„Einen Propheten wie mich …“
Ernsthaft? Einen Minderwertigkeitskomplex kann Mose in dieser Situation wohl nicht gehabt haben. So überzeugt muss man erst einmal von sich sprechen können!
Ist das derselbe Mose, der zu Beginn seiner Laufbahn jammerte und lamentierte: „Ach Herr, ich habe doch noch nie gut reden können, und auch seit du mit mir, deinem Diener, sprichst, ist das nicht besser geworden. Ich bin im Reden viel zu schwerfällig und unbeholfen“. – Den Aaron hat er gebraucht, um Gottes Wort unter die Menschen zu bringen. Alleine hat er sich ja gar nicht getraut. Und dann dieses: „Einen Propheten wie mich ...“
Mose kann beides: Er kennt seine Stärken, weiß was wichtig und bedeutend an ihm ist, und weiß genauso auch um seine Schwächen. Mose hat als sehr bedürftiger Berufener begonnen. Überspitzt formuliert war er ein „Jammernder“, der sich nicht traute den Mund aufzumachen, für alles und jedes eine Hilfe brauchte und dann immer noch eine Ausrede fand.

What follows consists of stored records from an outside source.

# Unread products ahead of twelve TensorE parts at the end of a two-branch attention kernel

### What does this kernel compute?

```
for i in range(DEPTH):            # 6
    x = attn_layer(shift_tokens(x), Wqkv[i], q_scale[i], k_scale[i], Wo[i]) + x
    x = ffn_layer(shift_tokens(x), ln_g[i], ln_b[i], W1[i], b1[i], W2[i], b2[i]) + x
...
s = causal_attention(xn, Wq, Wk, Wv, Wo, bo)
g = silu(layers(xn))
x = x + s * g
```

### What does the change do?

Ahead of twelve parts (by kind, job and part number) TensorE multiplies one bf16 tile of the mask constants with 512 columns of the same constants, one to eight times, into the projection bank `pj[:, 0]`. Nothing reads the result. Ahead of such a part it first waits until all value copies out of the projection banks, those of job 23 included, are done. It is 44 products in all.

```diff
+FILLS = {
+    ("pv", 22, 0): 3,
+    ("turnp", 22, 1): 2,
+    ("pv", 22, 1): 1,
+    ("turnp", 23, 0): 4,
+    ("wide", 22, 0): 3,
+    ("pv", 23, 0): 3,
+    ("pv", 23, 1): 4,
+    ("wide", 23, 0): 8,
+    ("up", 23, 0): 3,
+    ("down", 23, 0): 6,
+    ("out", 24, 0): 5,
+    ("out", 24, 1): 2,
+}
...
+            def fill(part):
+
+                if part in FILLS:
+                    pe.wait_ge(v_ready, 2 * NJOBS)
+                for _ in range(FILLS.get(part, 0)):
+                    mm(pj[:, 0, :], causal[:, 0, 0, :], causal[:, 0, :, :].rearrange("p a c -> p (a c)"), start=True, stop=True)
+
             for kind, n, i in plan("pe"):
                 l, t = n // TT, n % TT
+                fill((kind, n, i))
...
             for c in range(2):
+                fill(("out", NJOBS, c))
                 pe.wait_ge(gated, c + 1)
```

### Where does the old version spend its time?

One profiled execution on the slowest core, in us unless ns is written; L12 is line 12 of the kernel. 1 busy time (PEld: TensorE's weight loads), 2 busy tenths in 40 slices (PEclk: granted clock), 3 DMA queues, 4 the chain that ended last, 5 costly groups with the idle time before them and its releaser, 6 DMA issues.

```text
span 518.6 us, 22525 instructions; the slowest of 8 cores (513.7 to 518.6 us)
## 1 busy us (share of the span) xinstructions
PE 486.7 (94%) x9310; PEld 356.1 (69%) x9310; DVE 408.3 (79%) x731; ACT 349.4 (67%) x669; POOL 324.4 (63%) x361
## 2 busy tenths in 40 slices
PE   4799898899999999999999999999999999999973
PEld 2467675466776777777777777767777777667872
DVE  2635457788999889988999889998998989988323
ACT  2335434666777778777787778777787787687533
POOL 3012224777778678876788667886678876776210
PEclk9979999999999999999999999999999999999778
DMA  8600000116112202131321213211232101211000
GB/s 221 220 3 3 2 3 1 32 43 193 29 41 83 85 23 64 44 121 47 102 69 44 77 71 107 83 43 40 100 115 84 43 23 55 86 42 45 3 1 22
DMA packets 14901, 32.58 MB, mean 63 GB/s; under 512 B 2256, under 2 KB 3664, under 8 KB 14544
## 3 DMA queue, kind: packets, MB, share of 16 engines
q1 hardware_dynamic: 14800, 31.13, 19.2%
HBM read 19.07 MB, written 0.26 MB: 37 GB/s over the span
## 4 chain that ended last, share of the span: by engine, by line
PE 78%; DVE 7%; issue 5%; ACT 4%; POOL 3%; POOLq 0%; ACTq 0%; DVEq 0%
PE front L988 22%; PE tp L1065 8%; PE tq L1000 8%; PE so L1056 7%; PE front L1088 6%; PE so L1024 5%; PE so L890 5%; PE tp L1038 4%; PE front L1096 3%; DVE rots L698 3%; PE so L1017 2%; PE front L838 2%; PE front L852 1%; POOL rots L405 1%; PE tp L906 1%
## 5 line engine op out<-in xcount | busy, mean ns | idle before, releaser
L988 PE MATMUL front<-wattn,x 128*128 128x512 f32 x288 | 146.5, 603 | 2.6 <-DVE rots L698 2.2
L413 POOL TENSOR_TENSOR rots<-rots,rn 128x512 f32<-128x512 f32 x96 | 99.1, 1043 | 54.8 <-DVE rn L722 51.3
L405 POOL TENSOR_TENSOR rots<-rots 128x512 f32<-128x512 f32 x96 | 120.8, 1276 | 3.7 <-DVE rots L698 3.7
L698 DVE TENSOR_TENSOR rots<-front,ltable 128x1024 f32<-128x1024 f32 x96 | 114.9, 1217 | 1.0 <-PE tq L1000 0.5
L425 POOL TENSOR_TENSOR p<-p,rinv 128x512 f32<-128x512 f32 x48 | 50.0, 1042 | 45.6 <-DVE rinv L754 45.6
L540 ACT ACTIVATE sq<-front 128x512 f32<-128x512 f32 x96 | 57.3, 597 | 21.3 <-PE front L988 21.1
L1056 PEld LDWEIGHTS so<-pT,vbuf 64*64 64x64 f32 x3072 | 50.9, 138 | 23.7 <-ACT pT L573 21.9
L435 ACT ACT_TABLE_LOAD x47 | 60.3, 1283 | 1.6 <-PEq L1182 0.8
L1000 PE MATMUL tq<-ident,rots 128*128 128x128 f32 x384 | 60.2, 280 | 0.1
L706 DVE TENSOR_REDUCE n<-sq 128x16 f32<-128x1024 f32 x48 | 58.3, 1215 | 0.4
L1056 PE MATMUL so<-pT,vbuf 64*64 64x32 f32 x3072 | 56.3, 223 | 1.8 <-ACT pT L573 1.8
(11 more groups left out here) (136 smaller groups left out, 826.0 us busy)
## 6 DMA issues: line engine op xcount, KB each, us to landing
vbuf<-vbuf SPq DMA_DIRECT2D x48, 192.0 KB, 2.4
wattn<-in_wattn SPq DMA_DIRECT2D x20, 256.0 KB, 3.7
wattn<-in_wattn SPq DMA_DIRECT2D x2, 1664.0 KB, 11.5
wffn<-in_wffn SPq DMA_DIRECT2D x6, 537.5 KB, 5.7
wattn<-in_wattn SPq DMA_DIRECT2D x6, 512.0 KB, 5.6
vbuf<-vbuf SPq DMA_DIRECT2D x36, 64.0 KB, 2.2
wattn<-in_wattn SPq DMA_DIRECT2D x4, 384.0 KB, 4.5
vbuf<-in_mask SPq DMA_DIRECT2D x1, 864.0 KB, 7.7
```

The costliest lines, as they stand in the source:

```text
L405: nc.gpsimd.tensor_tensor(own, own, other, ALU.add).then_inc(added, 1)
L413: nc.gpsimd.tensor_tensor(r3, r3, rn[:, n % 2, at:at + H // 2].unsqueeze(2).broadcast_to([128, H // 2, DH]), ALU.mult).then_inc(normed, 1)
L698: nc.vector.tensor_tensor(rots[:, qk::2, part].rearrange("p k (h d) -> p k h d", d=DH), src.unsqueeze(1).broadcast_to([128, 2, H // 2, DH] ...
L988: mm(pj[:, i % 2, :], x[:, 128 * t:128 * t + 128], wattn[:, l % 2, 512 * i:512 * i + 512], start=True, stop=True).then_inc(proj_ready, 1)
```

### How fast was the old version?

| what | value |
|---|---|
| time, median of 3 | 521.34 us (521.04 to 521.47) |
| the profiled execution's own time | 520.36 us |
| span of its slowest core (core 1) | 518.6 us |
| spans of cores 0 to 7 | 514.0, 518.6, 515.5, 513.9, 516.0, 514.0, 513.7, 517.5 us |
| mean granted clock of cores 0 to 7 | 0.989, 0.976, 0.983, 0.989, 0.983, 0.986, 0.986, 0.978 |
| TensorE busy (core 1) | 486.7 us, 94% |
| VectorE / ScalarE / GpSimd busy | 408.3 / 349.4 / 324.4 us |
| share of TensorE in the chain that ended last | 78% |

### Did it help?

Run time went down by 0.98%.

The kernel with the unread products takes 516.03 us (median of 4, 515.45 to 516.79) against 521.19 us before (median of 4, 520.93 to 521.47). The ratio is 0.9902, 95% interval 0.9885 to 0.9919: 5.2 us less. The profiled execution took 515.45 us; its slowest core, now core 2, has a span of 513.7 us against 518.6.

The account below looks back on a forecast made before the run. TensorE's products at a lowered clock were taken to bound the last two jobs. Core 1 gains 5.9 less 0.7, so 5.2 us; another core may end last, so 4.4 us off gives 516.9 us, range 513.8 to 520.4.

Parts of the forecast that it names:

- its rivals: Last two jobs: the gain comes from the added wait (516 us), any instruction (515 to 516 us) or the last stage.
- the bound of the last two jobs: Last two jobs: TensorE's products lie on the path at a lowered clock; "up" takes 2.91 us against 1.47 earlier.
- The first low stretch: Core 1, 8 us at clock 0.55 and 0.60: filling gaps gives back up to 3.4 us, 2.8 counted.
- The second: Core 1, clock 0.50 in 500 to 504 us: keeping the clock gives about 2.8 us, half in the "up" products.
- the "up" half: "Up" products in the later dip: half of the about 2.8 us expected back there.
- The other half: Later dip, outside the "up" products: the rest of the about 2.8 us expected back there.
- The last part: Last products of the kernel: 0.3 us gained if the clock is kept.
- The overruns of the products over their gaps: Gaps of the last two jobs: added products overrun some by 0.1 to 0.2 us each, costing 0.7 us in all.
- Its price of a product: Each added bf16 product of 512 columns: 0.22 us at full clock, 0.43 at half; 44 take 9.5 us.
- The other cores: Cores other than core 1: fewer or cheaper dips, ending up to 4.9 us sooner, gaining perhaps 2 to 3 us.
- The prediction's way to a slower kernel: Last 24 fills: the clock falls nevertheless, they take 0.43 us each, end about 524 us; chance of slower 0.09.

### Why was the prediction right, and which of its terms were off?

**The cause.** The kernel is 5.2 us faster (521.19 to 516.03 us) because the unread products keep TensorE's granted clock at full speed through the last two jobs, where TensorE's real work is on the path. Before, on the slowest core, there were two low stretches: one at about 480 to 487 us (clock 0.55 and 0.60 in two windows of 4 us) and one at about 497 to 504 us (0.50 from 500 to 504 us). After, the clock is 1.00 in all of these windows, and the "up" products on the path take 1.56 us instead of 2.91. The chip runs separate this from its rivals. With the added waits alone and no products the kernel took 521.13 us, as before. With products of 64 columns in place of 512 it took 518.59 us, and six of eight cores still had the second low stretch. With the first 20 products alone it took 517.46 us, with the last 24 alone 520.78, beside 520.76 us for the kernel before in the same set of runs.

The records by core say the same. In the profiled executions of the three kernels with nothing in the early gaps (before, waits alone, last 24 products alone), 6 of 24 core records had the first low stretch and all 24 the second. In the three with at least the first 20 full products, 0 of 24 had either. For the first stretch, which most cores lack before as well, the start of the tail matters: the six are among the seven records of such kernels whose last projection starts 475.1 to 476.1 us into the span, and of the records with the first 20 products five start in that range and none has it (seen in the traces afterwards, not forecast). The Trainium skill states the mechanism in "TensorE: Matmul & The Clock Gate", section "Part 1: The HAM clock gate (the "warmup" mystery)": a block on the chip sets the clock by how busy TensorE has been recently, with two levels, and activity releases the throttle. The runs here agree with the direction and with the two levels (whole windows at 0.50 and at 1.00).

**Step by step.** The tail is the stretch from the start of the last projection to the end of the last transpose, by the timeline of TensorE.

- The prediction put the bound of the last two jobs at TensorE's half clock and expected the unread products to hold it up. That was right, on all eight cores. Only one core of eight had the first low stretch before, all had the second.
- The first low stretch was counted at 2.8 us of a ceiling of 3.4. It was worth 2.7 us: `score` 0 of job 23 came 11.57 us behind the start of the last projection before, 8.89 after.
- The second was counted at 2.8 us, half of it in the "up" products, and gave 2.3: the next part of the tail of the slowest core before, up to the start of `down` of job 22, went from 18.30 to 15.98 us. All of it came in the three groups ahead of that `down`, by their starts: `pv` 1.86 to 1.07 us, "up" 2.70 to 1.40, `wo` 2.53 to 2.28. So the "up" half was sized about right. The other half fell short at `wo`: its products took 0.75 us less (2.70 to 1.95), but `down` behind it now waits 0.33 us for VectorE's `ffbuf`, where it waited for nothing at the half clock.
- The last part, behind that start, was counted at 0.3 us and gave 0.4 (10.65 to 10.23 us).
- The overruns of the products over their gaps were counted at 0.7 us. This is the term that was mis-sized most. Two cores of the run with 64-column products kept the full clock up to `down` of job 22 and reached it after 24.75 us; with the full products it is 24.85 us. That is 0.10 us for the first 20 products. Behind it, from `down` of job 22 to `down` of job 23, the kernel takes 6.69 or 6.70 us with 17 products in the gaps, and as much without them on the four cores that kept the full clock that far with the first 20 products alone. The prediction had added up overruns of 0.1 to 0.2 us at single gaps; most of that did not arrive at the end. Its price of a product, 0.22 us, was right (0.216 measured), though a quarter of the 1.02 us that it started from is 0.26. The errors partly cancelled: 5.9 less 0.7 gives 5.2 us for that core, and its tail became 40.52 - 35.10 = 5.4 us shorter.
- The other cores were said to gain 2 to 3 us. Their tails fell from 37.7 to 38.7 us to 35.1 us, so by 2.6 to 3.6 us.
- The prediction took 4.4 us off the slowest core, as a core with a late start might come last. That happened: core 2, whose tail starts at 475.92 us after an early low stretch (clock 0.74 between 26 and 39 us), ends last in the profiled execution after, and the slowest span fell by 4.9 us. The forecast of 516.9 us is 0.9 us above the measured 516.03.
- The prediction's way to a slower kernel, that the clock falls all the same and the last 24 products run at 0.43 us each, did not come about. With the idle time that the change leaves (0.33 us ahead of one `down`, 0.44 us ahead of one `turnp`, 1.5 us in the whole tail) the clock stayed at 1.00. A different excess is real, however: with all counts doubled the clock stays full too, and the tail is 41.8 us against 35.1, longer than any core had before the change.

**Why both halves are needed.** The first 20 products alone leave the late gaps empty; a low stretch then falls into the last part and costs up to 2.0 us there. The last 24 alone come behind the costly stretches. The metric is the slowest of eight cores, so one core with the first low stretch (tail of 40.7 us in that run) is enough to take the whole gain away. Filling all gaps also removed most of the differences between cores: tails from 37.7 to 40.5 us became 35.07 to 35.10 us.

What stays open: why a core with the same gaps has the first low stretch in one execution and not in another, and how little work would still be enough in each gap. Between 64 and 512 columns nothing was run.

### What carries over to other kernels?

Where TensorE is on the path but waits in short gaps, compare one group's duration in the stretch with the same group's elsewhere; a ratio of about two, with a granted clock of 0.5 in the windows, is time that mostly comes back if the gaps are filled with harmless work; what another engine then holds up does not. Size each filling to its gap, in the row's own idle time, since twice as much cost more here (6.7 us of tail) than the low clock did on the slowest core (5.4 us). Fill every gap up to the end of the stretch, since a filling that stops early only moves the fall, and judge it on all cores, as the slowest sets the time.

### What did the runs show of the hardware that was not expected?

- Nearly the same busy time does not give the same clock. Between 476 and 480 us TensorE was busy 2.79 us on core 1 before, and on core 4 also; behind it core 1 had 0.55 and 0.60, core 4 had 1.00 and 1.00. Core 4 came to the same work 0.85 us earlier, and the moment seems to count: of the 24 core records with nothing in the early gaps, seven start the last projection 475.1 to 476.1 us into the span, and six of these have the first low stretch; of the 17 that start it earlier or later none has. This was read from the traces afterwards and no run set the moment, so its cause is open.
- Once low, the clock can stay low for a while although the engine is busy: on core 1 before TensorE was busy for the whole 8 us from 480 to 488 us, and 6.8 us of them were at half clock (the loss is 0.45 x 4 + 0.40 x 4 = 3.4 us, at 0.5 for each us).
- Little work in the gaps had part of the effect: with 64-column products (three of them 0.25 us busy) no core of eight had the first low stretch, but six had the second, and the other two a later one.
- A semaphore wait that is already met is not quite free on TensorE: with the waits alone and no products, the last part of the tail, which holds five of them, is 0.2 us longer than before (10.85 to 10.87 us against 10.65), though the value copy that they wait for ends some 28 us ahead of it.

Mose war mit dem Volk Gottes auf dem Weg ins gelobte Land – ein Ziel, von dem keiner so genau wusste, wann und wie sie das erreichen werden. Auf dem Weg dahin „formt“ Jahwe sein Volk. Es erhält neue Gebote und dazu – so erzählt das Buch Deuteronomium an dieser Stelle – eine Vielzahl an konkreten Ausführungen und Handlungsanleitungen. Und Mose wächst mit seiner Rolle als Sprachrohr zwischen Jahwe und seinem Volk.
Das Volk Gottes von heute, konkret die Kirche von heute, ist auch unterwegs und ich finde viele Parallelen zu unserer heutigen Situation. Vielleicht wäre es ein guter Anfang für die „moderne Kirche“, ihre Bedürftigkeit mal einzusehen und zu begreifen, dass wir auf dem Weg sind und auf diesem Weg „geformt“ werden.
Mose zeigt uns zwei Dinge. Einerseits ist es wichtig, die eigenen Grenzen zu kennen. Jeder sollte wissen, was er kann und wo er auf andere angewiesen ist. Niemand kann alles. Und vor allem: Niemand kann alles allein. Wer sich das einbildet, der liegt schneller auf der Nase, als er sich vorstellen kann.
Andererseits ist der überzeugte, selbstbewusste Auftritt auch von Nöten. Das zeigt uns die heutige Bibelstelle: Er wusste auch, was er inzwischen konnte, vor allem, in welcher Beziehung er zu Gott steht und dass er ein Prophet ist – und was für einer! Das in der Öffentlichkeit zu zeigen verlangt auch Mut.
Und das ist wesentlich bzw. diesbezüglich haben wir alle viel zu lernen: Beides macht ihn aus – ihn und uns auch.
Mose macht deutlich, dass keine der beiden Seiten für sich allein stehen bleiben darf. Ich bin wichtig und ich bin als Person sogar unverzichtbar. Ohne mich wäre die Welt ein gutes Stück ärmer. Und ich habe auch meine Macken, meine Schwächen und meine ganz handfesten Fehler. Beides gibt es, beides gilt es anzuschauen und um beides zu wissen.
Mose war am Anfang bedürftig und konnte nicht allein alles packen; als er selbstbewusster geworden ist, wusste er aber auch darüber Bescheid, dass er nicht der einzige Prophet aller Zeiten war, auch wenn er doch in seiner Lebenswelt mit seiner Aufgabe eine Zeit lang unersetzbar gewesen ist. Nach ihm ging das Leben des Volkes Israel weiter. Mose selbst erreichte nicht das eigentliche Ziel der Wanderung, das gelobte Land. Und es sind noch andere Propheten gekommen, genauso wichtige wie er. Die Erlösung, das Heil der Menschen, war nie sein Werk.
Ein guter Anstoß für uns alle, uns als Bedürftige auf den Weg in die Zukunft zu machen. Und eines spüre ich bereits: Auf diesem Weg werde ich nicht mehr der Gefahr ausgesetzt, weder den eingebildeten noch den jammernden Mose spielen zu müssen! Ich habe festgestellt, dass ich sowieso nicht alles kann und daher bin ich froh, dass ich nicht allein alles tun muss. Wer das verinnerlicht hat, überlegt sich nicht zwei Mal ob er sich auf den Weg macht oder nicht!
Meine Schlussfolgerung daraus: Genau hier und jetzt werde ich gebraucht, auch wenn ich schon jetzt weiß: Nicht nur Einen, sondern viele Propheten wie mich wird Gott noch erstehen lassen!